:: Instructions to follow ::
Go through the material and copy every line in which "layernorm" appears.

:: Data provided ::
· · ·

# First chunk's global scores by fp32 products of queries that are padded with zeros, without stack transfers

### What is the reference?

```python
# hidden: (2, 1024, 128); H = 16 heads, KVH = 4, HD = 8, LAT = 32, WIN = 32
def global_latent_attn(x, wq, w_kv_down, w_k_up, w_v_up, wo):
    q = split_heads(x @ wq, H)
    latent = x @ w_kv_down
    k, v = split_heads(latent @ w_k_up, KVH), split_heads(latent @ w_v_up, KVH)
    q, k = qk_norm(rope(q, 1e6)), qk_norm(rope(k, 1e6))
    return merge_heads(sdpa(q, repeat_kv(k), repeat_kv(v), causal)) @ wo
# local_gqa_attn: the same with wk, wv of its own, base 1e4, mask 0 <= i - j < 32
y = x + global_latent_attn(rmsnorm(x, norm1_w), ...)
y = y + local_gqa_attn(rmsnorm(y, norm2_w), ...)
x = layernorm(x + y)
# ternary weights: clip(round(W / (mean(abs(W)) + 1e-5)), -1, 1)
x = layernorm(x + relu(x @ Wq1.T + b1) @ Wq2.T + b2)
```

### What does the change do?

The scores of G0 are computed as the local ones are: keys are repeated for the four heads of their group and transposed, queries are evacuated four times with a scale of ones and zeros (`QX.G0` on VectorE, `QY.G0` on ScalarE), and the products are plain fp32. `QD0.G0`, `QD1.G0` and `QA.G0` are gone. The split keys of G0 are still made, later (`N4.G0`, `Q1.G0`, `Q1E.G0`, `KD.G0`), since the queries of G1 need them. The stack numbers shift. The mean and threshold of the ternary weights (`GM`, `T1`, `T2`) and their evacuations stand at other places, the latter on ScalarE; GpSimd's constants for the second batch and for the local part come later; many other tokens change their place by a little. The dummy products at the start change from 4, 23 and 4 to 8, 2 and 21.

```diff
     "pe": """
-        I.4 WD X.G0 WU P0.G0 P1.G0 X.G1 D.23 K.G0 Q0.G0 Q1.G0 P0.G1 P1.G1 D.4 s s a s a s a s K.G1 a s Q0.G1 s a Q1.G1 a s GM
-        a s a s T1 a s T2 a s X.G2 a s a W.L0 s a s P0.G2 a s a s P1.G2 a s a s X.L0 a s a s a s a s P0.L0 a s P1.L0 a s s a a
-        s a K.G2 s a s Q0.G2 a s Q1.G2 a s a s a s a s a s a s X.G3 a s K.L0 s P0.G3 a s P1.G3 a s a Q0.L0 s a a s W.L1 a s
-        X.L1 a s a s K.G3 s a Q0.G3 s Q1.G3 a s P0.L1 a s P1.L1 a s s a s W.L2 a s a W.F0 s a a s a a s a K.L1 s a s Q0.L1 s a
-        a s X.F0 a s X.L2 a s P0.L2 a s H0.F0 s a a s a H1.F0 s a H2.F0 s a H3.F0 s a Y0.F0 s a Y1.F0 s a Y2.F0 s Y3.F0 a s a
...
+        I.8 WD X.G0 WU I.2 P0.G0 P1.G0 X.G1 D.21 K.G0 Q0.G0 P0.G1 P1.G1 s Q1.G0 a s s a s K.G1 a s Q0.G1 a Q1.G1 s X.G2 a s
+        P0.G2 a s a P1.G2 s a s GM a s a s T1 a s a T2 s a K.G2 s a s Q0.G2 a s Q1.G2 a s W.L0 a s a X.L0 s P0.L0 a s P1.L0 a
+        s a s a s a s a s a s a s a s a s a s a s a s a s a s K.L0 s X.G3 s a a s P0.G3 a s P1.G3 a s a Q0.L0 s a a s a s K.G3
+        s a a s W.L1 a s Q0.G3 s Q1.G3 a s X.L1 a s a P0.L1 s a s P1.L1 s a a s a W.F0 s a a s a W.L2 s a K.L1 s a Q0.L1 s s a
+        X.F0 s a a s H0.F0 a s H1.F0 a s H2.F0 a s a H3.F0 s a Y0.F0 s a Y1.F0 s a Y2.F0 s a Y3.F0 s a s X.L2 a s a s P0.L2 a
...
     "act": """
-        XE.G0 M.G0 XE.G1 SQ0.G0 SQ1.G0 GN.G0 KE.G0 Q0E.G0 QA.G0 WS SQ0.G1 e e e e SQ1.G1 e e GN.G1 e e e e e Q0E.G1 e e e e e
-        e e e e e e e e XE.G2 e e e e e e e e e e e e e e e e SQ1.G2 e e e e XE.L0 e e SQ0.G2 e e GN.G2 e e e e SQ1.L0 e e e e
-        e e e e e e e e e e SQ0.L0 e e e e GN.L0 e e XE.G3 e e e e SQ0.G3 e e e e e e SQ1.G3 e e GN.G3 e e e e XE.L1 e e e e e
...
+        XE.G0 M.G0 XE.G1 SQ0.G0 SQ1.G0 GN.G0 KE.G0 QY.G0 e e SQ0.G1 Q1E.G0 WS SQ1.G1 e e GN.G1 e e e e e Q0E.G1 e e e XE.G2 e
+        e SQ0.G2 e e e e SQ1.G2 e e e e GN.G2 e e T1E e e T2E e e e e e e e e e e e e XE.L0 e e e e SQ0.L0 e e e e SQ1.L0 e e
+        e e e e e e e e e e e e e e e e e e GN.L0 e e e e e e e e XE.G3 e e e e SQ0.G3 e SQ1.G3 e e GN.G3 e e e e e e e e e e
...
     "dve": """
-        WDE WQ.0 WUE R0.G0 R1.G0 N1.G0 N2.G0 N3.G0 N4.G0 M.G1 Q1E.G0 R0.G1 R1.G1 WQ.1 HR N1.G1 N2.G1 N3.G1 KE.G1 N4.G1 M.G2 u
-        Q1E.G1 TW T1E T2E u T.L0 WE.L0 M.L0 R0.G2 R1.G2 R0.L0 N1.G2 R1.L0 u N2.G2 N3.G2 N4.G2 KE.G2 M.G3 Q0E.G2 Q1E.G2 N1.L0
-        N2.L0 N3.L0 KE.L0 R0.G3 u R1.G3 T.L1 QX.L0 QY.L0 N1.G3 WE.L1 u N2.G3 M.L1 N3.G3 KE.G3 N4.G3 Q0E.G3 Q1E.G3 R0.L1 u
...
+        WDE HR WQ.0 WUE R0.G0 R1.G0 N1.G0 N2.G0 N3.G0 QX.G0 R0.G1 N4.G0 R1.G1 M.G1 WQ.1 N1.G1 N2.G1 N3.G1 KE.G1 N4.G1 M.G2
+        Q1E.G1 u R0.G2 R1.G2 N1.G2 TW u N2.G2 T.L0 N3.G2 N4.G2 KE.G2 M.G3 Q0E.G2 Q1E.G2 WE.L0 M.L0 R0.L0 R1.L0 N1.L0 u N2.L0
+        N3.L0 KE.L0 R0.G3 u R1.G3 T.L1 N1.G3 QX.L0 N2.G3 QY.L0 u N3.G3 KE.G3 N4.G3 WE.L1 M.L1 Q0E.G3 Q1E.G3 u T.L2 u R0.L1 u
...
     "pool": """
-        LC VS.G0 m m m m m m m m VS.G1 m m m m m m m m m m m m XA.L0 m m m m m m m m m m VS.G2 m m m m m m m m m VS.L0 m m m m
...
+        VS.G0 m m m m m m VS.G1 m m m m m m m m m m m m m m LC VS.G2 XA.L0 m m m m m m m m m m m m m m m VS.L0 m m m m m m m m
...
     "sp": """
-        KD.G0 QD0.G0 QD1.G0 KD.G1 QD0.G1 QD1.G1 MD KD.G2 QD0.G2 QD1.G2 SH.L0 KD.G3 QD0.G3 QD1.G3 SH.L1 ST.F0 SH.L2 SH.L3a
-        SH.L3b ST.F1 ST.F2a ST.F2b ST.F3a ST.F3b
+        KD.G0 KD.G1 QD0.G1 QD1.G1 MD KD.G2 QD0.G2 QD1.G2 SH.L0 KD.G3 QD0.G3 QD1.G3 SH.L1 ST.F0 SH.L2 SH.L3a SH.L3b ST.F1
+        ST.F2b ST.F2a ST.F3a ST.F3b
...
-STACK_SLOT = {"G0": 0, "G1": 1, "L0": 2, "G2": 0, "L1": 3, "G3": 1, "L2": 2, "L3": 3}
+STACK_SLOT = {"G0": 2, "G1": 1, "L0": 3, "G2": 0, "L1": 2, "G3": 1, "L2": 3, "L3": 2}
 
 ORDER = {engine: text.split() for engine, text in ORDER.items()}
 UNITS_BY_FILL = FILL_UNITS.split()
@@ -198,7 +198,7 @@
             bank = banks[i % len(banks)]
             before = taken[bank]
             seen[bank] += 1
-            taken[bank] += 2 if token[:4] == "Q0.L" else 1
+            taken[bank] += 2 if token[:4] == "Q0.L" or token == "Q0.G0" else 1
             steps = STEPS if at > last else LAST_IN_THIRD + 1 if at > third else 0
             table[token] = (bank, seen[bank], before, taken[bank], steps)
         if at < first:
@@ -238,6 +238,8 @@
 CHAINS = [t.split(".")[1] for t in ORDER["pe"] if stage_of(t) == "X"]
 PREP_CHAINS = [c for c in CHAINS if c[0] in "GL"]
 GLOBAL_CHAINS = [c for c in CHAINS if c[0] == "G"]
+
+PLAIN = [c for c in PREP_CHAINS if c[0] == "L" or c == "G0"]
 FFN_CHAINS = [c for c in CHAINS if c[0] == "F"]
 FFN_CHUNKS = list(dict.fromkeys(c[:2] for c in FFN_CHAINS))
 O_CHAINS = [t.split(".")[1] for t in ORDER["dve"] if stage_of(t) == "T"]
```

· · ·

:: Output of the task ::
x = layernorm(x + y)
x = layernorm(x + relu(x @ Wq1.T + b1) @ Wq2.T + b2)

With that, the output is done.